Aomine stava per rispondere e finì per imporsi il
silenzio mordendosi la lingua: non era facile interrogare la sua
migliore amica d'infanzia, ovviamente c'era molta più
confidenza di
quanta se ne potesse avere con un altro potenziale assassino
sconosciuto e non si sentiva in grado di essere severo e irremovibile
come al solito.
«Le domane le faccio io.» magari glielo avrebbe
detto, ma solo dopo essersi assicurato che non fosse lei la
colpevole, anche se indubbiamente le prove di cui disponevano erano
più a suo sfavore che a suo favore. Comunque Momoi sarebbe venuta a saperlo
ugualmente, magari alla televisione, o magari dalla stessa persona
che quella mattina aveva trovato il corpo di Kuroko e aveva
telefonato in centrale, visto che anche lui era uno dei
sospettati.
Momoi capì e non insistette: era il suo lavoro,
dopotutto, e lei doveva limitarsi a rispondere alle domande, a
pregare che Aomine non le chiedesse qualcosa che richiedesse
l'ennesima risposta compromettente.
«Come
mai avevi le chiavi dell'appartamento di Tetsu?»
Finalmente
Aomine sentì di poter mettere un po' della
severità che aveva
risparmiato a Momoi in quell'interrogatorio, deciso ad incastrare chi
gli stava di fronte in quel momento - perché sì, ne era sicuro: quello era il colpevole -.
«Saranno affari miei,
Aomine.»
Aomine rimase in silenzio per qualche attimo e poi
scosse la testa con un ghigno divertito.
«Vuoi che ti sbatta
subito in cella, Kagami?»
Kagami ricambiò lo sguardo torvo di
Aomine, poi sfiatò appena e rivolse il proprio sguardo
altrove,
putandolo al pavimento.
«Beh, cinque anni di amicizia non sono
pochi.» Kagami cominciò a torturarsi il lobo
dell'orecchio con le
dita e Aomine non seppe dire se si trattava di semplice imbarazzo o
di uno sciocco tentativo di mantenere la calma ed evitare di
scoppiare a piangere davanti a lui come aveva fatto Momoi.
«C'era
confidenza, ecco.»
«Da quanto tempo avevi le sue chiavi?»
«Più
o meno ... mhn, cinque mesi, direi.»
Sorprendentemente,
interrogare Kagami si stava rivelando più facile del
previsto.
«Andavo abbastanza spesso a casa sua e alla fine mi ha
duplicato le chiavi.»
Aomine sollevò il proprio sguardo in un
moto di sincero interesse.
«Non sei stato tu a
chiedergliele?»
Kagami negò appena con il capo e Aomine aggrottò
leggermente la fronte, scettico.
«Siete rimasti così tanto in
buoni rapporti?

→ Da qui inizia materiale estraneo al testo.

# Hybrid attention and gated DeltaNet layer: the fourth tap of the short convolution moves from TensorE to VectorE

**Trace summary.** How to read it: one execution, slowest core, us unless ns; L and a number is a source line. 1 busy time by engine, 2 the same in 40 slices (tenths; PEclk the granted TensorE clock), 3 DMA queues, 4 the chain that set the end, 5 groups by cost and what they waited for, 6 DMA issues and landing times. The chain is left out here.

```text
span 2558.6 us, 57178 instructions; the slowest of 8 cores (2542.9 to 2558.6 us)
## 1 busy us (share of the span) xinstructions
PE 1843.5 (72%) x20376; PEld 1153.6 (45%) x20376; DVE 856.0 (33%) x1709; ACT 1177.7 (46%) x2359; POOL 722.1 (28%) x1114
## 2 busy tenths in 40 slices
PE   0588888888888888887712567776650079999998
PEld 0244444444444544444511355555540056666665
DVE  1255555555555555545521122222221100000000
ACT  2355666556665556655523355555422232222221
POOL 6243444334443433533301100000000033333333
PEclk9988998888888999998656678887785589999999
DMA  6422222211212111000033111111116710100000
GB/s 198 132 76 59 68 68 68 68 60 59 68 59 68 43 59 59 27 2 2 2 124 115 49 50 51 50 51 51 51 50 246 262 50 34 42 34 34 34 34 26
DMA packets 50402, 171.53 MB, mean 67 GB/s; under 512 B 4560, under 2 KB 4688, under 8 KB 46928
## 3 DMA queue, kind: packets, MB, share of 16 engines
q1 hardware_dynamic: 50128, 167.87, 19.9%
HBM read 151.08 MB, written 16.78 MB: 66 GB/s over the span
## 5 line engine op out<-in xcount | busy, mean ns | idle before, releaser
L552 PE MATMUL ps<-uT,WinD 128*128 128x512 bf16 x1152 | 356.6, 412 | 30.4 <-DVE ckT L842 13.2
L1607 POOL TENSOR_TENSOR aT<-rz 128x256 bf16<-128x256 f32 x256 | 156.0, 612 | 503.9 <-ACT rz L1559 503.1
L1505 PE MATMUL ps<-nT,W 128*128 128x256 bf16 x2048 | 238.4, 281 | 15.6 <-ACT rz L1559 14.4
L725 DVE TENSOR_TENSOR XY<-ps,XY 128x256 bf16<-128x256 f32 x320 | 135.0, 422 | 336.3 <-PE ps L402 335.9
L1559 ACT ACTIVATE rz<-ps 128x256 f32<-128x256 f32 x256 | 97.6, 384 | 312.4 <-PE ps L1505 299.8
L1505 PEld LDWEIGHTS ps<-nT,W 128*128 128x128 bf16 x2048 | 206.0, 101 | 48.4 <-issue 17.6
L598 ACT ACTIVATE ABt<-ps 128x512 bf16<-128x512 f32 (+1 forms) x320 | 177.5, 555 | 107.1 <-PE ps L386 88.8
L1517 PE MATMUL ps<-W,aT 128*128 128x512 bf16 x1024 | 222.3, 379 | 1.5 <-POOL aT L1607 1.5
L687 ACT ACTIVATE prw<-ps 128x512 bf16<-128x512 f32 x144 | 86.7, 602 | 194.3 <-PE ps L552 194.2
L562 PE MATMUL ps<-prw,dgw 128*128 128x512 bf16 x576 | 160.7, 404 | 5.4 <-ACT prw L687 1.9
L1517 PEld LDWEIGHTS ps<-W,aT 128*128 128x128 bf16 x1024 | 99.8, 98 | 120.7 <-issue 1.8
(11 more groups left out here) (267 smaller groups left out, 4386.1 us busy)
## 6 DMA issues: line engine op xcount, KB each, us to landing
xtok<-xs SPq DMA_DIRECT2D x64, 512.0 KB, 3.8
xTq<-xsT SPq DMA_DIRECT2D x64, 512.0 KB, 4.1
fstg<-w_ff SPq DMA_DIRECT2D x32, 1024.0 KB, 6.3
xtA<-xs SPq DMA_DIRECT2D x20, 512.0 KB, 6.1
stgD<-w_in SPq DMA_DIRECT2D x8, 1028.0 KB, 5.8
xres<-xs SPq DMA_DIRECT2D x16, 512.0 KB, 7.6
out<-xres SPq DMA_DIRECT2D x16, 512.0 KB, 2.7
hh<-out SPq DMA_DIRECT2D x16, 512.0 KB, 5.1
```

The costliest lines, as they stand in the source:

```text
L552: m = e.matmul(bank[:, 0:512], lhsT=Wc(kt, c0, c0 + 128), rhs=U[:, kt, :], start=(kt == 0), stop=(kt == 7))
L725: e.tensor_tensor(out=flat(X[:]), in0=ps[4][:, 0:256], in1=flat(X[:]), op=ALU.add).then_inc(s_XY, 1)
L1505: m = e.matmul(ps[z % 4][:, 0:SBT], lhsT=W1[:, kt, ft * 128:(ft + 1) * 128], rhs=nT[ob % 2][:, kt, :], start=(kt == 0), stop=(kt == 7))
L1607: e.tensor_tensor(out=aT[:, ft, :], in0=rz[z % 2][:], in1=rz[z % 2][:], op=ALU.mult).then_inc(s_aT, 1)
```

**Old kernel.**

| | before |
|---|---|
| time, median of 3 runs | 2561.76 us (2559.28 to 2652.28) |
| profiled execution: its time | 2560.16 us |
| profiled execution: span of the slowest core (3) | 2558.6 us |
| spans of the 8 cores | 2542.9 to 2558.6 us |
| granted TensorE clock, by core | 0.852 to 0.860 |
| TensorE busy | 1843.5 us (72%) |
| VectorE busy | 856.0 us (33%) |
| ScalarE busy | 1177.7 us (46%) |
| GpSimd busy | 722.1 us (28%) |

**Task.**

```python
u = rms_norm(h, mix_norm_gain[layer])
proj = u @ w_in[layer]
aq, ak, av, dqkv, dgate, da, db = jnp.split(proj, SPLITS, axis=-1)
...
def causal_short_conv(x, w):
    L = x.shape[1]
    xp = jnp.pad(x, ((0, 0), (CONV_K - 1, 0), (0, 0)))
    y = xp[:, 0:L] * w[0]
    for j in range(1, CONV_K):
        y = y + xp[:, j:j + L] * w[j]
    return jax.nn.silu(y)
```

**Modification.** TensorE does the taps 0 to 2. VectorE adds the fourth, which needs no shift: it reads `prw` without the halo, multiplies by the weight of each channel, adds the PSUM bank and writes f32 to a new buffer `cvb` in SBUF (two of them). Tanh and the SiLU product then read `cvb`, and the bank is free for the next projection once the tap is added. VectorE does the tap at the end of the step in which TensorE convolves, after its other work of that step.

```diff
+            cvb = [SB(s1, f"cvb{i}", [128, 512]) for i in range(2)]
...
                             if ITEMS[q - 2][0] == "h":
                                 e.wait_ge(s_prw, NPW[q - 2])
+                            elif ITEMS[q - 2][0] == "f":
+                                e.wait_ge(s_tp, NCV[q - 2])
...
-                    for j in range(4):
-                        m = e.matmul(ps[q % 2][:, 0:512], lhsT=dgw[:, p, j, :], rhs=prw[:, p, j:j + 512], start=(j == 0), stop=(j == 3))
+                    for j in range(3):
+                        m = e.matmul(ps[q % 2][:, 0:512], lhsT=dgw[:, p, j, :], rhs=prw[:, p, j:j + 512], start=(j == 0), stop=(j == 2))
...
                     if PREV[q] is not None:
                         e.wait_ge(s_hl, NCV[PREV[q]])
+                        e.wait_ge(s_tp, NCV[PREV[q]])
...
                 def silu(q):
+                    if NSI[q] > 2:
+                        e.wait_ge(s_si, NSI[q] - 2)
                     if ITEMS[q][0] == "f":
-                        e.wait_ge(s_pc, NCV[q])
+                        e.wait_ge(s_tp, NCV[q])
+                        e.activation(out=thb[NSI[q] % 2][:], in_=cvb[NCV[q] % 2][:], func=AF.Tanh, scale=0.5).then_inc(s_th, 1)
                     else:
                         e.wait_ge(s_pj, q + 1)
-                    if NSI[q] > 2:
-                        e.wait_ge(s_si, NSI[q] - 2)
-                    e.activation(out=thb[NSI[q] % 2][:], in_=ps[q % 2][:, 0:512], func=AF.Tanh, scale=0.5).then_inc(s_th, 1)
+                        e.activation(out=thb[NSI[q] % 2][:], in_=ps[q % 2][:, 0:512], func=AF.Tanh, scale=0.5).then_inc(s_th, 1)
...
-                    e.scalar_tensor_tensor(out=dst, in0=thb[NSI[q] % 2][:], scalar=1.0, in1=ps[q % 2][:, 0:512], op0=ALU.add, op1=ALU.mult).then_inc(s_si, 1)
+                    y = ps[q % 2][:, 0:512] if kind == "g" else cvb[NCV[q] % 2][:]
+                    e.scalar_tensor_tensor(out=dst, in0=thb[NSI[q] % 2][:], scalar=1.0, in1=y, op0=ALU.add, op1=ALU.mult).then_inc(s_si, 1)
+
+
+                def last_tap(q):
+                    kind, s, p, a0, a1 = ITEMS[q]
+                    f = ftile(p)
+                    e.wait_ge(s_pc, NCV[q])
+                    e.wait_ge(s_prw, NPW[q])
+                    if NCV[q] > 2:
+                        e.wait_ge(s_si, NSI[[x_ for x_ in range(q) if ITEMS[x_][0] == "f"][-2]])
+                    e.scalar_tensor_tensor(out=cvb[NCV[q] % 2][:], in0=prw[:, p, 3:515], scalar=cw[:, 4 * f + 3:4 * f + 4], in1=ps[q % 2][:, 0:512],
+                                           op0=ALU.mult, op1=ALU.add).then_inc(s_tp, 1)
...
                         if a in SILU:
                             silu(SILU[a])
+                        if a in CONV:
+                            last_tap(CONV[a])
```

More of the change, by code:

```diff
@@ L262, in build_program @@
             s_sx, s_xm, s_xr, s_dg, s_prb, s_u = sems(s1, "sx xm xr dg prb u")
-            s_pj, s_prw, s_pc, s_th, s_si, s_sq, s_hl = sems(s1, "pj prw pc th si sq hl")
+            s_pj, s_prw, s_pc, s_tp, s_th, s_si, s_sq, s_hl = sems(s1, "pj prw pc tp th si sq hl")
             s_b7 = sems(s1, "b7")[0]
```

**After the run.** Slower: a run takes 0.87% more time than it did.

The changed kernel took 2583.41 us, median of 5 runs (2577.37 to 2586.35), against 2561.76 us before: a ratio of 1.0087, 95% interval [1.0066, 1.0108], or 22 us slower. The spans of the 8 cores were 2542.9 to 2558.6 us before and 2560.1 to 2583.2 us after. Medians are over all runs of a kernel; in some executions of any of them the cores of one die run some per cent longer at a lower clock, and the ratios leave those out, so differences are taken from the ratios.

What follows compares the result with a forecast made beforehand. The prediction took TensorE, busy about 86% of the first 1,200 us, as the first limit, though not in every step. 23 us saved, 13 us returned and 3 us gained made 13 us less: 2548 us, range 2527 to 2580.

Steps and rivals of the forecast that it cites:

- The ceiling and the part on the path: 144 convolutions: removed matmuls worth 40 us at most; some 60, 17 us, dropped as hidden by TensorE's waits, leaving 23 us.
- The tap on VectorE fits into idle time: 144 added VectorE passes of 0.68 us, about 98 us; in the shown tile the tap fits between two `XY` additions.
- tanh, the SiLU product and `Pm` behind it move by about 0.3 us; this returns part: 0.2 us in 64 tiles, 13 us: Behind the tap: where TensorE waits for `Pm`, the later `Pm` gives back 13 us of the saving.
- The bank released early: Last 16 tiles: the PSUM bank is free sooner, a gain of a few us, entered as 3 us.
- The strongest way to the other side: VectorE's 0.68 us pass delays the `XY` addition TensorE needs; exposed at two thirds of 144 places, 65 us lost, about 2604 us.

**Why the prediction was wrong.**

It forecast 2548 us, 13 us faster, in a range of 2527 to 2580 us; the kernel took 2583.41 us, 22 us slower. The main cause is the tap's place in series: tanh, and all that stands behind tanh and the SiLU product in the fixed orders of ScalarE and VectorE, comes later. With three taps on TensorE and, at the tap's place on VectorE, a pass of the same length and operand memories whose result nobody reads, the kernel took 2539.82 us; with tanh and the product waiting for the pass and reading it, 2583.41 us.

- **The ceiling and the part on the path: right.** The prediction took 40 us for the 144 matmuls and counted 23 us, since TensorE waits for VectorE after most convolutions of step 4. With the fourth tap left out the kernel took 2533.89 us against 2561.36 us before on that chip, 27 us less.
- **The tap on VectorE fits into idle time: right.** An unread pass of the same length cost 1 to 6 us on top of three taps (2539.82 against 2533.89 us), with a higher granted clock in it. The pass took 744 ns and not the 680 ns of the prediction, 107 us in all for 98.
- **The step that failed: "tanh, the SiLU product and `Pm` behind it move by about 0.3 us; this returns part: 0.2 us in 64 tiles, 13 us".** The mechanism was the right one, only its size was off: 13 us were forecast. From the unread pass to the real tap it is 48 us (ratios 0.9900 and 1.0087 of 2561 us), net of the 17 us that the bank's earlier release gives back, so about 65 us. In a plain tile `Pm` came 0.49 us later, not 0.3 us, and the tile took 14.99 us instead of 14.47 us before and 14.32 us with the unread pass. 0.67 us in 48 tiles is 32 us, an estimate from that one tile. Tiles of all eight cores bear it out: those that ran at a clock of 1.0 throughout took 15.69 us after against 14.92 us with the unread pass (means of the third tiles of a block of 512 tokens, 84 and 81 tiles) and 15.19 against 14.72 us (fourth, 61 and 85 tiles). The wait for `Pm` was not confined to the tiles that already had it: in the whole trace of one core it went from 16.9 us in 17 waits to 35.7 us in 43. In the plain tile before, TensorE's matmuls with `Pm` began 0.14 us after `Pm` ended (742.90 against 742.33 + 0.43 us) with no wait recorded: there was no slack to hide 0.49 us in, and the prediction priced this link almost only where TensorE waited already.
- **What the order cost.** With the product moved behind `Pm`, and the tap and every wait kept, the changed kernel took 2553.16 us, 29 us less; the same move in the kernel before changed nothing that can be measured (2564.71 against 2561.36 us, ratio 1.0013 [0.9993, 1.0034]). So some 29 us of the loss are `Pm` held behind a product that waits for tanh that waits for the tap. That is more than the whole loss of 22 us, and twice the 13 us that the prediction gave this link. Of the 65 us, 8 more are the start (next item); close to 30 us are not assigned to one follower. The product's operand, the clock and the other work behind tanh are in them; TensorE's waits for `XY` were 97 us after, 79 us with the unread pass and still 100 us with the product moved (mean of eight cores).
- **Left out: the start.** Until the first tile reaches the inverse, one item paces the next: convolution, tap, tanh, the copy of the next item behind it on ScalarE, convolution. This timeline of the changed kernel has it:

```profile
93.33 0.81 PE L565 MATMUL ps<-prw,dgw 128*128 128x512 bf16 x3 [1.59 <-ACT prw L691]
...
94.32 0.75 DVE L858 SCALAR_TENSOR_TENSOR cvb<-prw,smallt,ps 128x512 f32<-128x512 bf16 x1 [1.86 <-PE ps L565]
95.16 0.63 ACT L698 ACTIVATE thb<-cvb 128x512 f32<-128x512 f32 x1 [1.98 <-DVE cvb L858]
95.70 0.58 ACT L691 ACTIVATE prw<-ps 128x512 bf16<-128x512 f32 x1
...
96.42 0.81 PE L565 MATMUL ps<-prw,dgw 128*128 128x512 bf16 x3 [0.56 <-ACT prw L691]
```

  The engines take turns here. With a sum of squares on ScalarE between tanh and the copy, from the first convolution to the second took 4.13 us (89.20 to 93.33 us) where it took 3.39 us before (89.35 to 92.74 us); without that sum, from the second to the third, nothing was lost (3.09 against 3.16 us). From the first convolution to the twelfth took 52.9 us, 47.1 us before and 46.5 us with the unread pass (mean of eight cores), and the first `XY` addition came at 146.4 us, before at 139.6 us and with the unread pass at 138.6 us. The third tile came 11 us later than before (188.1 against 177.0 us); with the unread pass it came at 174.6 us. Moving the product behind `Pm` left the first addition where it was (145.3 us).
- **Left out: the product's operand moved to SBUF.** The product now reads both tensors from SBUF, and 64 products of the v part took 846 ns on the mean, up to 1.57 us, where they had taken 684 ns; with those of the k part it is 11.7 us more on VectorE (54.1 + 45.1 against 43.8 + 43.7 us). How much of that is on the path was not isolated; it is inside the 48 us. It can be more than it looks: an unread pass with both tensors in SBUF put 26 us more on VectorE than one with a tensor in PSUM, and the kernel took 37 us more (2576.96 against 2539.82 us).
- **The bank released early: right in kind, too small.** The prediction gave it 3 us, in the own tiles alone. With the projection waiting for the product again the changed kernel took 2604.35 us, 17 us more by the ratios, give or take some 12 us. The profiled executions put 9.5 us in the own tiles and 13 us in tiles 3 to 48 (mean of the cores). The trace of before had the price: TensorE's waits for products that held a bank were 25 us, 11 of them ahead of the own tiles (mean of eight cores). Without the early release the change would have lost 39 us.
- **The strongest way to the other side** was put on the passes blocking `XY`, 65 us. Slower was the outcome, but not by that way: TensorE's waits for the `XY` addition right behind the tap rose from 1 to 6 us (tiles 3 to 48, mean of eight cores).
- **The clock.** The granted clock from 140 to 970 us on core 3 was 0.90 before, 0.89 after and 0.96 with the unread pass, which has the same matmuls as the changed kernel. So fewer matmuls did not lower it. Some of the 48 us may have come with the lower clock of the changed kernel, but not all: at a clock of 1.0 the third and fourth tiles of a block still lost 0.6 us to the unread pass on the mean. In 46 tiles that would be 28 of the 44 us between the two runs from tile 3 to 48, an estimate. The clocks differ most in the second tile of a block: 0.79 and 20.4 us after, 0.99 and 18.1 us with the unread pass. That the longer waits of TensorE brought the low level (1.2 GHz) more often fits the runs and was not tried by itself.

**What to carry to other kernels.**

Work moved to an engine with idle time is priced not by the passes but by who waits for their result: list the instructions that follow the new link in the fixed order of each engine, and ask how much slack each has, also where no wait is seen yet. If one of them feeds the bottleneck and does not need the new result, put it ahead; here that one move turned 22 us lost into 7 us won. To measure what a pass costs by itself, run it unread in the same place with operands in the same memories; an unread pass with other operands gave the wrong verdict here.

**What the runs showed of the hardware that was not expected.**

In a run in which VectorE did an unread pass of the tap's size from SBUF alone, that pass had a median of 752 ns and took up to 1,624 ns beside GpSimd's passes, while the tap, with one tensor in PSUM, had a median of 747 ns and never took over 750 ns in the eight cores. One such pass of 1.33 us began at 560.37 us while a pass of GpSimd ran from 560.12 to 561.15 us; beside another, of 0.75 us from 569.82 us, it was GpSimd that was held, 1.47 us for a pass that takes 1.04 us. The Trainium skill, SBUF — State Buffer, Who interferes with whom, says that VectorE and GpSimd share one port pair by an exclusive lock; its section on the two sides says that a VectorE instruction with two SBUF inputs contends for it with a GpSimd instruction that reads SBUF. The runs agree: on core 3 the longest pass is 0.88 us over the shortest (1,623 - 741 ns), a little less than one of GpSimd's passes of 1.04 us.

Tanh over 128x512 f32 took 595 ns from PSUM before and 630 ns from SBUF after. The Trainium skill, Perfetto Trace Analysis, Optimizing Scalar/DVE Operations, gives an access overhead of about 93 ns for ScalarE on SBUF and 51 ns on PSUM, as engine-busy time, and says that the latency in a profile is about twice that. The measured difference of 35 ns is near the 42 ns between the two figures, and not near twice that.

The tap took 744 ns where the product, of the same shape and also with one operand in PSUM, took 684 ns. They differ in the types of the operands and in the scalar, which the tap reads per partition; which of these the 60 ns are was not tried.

Insomma, non avete mai litigato?» questa
volta,
Aomine non poteva negare di avere anche dell'interesse personale a
porre quelle domande e ad ascoltarne le risposte.
«A volte ci
sono state delle incomprensioni, ma che io ricordi non ci sono mai
stati litigi seri, fra me e Kuroko.» Kagami
deglutì e abbassò il
capo, sfregandosi gli occhi con le mani.
«Ti viene in mente
qualcuno con cui Tetsu potrebbe aver avuto dei problemi? Ti ha
raccontato qualcosa di particolare, negli ultimi tempi?»
Kagami
ci pensò su solo per qualche attimo, poi sospirò
appena e riprese
con un po' di fatica.
«No, qualche settimana fa mi aveva
assicurato che avrebbe lasciato Momoi, ma per il resto
non—»
Aomine
lo bloccò con un rapido cenno della mano, aggrottando la
fronte
confuso.
«Assicurato?» Kagami aveva parlato come se Kuroko
glielo avesse dovuto, come se avesse finalmente acconsentito alle sue
pressioni per lasciare Momoi.
Kagami, che aveva sussultato appena
e aveva assunto una posizione piuttosto rigida ed innaturale,
guardò
nuovamente a terra, boccheggiando qualcosa di insensato.
«Kagami,
che tipo di rapporto c'era, fra te e Tetsu?» Aomine non
avrebbe mai
voluto giungere ad una situazione del genere, mettersi a fare domande
per scoprire se Kagami e Kuroko erano più che amici come
aveva
spesso sospettato.
Anche Kagami, dal canto suo, non aveva affatto
voglia di parlare di una cosa del genere.
«Avanti.» Aomine
sembrò quasi ringhiare, inforcando la penna e preparandosi a
scrivere.
Kagami rimase a fissare la superficie liscia del
tavolino che, vuota e fredda, pareva segnare un confine fra lui e
Aomine.
«I-io e Kuroko ... beh ...» Kagami avrebbe fatto
fatica
a dire una cosa del genere con Kuroko ancora in vita, figuriamoci ora
che era morto, ora che era consapevole quanto significato avesse
perso la sua stessa vita.
Sospirò rumorosamente e protese il capo
all'indietro solo per qualche attimo, chiudendo gli occhi e cercando
di fare mente locale.
«Sì, avevamo una relazione.» ma la
vergogna che provò in quel momento, pronunciando quelle
parole, non
fu niente in confronto al dolore che aveva cominciato a corrodergli
il petto, alle lacrime che gli stavano bruciando gli occhi e che con
tanta fatica stava cercando di contenere.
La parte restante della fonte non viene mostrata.